Housing on Sahaidachnoho street
The task for design provided for a site with a predominant housing function, public spaces and parking on a small plot, surrounded on all sides with residential development.
Concept
The specificity of the new construction in Podil is the skilful inclusion of modern buildings in an environment full of architectural monuments. This project is an attempt to rethink the traditional architecture of Podil, and such a phenomenon as a rental house in particular. The building occupies the entire area of the site, due to its small size and dense buildings around. The height of the building is due to the nature of the surrounding buildings, and height restrictions – six storey volume is gradually reduced to the height of the facade of the street where it reaches three floors. The courtyard-well provides sufficient insolation of residential premises, starting from the third floor, and the windows of its longitudinal walls deployed at an angle of 45° to the street – a view from each apartment over the panorama of Podil and St.
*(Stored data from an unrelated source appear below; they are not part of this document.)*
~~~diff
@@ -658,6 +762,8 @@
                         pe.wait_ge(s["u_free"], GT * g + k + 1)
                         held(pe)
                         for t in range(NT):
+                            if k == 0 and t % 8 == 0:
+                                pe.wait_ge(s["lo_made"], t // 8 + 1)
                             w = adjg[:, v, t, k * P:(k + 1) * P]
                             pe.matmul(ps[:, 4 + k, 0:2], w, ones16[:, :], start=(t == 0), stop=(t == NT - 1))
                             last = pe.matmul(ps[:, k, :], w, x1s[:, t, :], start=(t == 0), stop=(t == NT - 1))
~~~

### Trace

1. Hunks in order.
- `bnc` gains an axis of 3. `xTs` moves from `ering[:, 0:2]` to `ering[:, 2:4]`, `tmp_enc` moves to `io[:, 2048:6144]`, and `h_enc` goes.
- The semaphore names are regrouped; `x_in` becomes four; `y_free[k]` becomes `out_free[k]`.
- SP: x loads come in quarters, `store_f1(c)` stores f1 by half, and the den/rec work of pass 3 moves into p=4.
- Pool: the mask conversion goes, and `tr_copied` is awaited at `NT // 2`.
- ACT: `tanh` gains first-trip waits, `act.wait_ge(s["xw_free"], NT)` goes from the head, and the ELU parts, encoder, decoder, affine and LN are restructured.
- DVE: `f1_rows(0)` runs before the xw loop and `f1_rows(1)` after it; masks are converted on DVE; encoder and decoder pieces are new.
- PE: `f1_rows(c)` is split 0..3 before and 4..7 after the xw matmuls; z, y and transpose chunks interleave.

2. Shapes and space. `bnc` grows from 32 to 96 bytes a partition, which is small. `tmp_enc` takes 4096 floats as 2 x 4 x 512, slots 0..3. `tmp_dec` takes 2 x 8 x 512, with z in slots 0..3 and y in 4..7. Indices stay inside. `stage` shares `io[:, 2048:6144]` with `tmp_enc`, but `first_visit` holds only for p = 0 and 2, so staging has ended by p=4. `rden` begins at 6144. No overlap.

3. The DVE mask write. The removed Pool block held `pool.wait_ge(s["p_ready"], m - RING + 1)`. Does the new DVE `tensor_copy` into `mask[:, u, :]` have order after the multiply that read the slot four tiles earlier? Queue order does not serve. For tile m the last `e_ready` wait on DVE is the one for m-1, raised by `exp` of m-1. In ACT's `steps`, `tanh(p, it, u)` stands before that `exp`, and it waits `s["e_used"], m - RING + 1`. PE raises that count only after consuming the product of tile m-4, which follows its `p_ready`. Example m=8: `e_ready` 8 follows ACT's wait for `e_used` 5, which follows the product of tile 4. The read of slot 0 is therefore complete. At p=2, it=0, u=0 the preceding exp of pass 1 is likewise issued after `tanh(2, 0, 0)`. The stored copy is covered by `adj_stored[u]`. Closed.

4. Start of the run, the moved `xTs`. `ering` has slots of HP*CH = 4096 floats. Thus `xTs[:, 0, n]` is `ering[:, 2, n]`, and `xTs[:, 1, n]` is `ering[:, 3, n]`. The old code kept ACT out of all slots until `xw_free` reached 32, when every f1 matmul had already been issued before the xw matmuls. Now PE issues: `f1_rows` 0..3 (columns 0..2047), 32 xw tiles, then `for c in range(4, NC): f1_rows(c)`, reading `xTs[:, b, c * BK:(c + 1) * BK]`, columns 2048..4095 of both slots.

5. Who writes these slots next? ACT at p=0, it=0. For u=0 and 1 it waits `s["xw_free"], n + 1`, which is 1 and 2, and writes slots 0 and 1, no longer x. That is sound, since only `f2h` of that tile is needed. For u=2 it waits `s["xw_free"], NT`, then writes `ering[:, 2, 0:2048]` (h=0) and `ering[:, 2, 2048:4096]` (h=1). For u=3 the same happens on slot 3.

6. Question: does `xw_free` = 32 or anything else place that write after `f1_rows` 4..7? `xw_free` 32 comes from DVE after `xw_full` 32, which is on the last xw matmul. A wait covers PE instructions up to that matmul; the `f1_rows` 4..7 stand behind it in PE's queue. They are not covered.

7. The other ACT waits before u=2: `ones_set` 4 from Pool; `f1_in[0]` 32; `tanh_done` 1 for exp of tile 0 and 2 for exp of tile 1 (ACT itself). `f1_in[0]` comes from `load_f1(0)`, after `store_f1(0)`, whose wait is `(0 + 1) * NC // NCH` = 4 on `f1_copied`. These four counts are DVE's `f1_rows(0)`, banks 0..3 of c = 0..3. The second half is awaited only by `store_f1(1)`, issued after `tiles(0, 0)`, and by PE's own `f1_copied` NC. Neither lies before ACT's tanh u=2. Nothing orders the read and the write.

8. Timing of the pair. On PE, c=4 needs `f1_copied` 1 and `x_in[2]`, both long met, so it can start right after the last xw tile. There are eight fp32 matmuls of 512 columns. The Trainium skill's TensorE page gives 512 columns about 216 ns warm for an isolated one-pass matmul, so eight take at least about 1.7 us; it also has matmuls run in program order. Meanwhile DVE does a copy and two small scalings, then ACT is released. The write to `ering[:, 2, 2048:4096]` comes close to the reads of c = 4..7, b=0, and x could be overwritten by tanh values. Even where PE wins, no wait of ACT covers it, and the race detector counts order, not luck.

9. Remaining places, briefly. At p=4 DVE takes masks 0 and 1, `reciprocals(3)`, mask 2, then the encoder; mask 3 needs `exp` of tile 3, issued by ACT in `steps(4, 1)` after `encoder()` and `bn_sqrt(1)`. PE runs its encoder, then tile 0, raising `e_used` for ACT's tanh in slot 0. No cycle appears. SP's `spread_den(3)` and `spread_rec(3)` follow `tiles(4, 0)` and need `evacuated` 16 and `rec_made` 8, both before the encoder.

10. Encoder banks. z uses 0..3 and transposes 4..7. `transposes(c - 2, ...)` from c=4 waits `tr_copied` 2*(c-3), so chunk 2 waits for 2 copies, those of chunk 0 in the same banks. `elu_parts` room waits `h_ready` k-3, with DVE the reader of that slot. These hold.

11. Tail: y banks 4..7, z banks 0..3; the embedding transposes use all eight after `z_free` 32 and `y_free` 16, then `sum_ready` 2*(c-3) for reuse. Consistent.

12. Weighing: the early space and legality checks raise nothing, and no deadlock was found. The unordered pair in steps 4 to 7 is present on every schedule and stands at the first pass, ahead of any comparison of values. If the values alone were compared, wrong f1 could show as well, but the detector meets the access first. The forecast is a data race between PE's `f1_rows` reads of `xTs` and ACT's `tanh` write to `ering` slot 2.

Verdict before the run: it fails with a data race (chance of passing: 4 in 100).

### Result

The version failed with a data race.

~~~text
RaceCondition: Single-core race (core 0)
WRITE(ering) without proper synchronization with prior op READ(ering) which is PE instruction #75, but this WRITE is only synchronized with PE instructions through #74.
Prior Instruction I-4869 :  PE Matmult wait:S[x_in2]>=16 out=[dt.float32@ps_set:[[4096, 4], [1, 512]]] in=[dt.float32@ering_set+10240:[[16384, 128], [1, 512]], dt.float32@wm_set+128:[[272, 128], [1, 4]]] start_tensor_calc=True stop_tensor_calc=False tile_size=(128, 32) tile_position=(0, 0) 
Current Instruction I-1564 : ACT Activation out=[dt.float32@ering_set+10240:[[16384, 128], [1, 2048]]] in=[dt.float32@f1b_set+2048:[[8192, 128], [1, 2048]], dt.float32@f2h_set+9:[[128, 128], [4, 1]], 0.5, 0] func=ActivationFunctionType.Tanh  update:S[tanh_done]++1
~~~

Andrew’s Church. The building has an eclectic appearance, with references to the techniques and elements of the past: classical architecture – such as the arch, rebate roof; constructivism – rounded walls and balconies; modernism – terrazzo on the facade, brass window frames.
History
Podil is one of the oldest districts of Kyiv – its regular development started at the end of the 1st millennium AD. The old fashion of Podil has not survived till present: the fire of 1811 has changed everything, and completely destroyed this area. Podil was rebuilt according to the plan developed by the St. Petersburg architect V. Geste: instead of irregular streets, new ones were laid, which formed rectangular quarters: built on the perimeter of brick houses in Classicism style. Podil did not avoid the construction fever of the late ХIХ and early ХХ centuries, when numerous apartment buildings have been developed in the city one after another. From the second half of the XIX century, the historic landscape includes tall silhouettes of elevators, industrial buildings, chimneys, shops, cheap hotels and schools. Podil development in the late 80’s of the XX century (architects V. Rosenberg, S. Zakharchenko, V. Yudina, etc.), whose project, among other things, received an international Domus Magazine Award, became vivid examples of a delicate attitude to historical heritage and the embodiment of the latest architectural and artistic images.
Sahaidachnoho Street
This is the main planning and compositional axis of the central part of Podil. The route of the street is straight and has along the entire length a perimeter like development, maintained in a single urban height and linear scale. The multifunctional nature of the street – it combines representative, commercial, business and residential functions – has always been preserved.
Plot
The irregularly shaped design area extends deep into the quarter and surrounded by dense development of the ХIХ – early XX centuries. Ars Cinema (“Burevisnyk” during Soviet time) operated here at the end of 20s of XX century, which building was destroyed during the war and restored later to its former shape. However, during subway construction, cinema was closed and demolished in March 1987. The building to the left of the plot – a historical monument, built to order of a wealthy burgher-craftsman – reflects the general historical character of Podil development. On the right – an estate, the construction of which has been partially preserved, includes a shop built in 1821 – a two-story, brick, plastered, rectangular building of Classicism style. Street facades have large arched shop windows. The roof is hipped, with a tin covering. Despite alterations, the building has retained an appearance close to the original. Dwelling house, beginning of XX century, located deep into estate – a valuable sample of a residential building of the modern era.
Rental houses
Rental houses are characterized by unique, sometimes strange (such as Horodetsky’s Chimeras House in Kyiv, or the Goldfish Ginsburg’s House in Kharkiv) architecture, vertical cladding of the facade, narrow windows with a small distance between them. Rental houses often occupied the entire owner’s plot, and the internal courtyard-well for additional lighting. The lower floor was usually set aside for a shop or studio, the second – for offices; apartments were located above.
80’s
In our opinion, an extremely successful example of modern Podil development is the reconstruction of three residential quarters designed and built in the 1980s of the XX century by a team of architects, including V. Rosenberg, S. Zakharchenko, V. Yudin and others. The quarters are formed by five typical sections with a height of three to five floors. The new building, given the historical environment and combining the linear and high-altitude scale of diverse housing, gave the neighbourhoods an organized and finished look. As for their style, according to the authors, it should have been the buildings of the 80’s of the XX century, associatively related to the existing buildings, wall material and color, and pitched roofs, stucco details.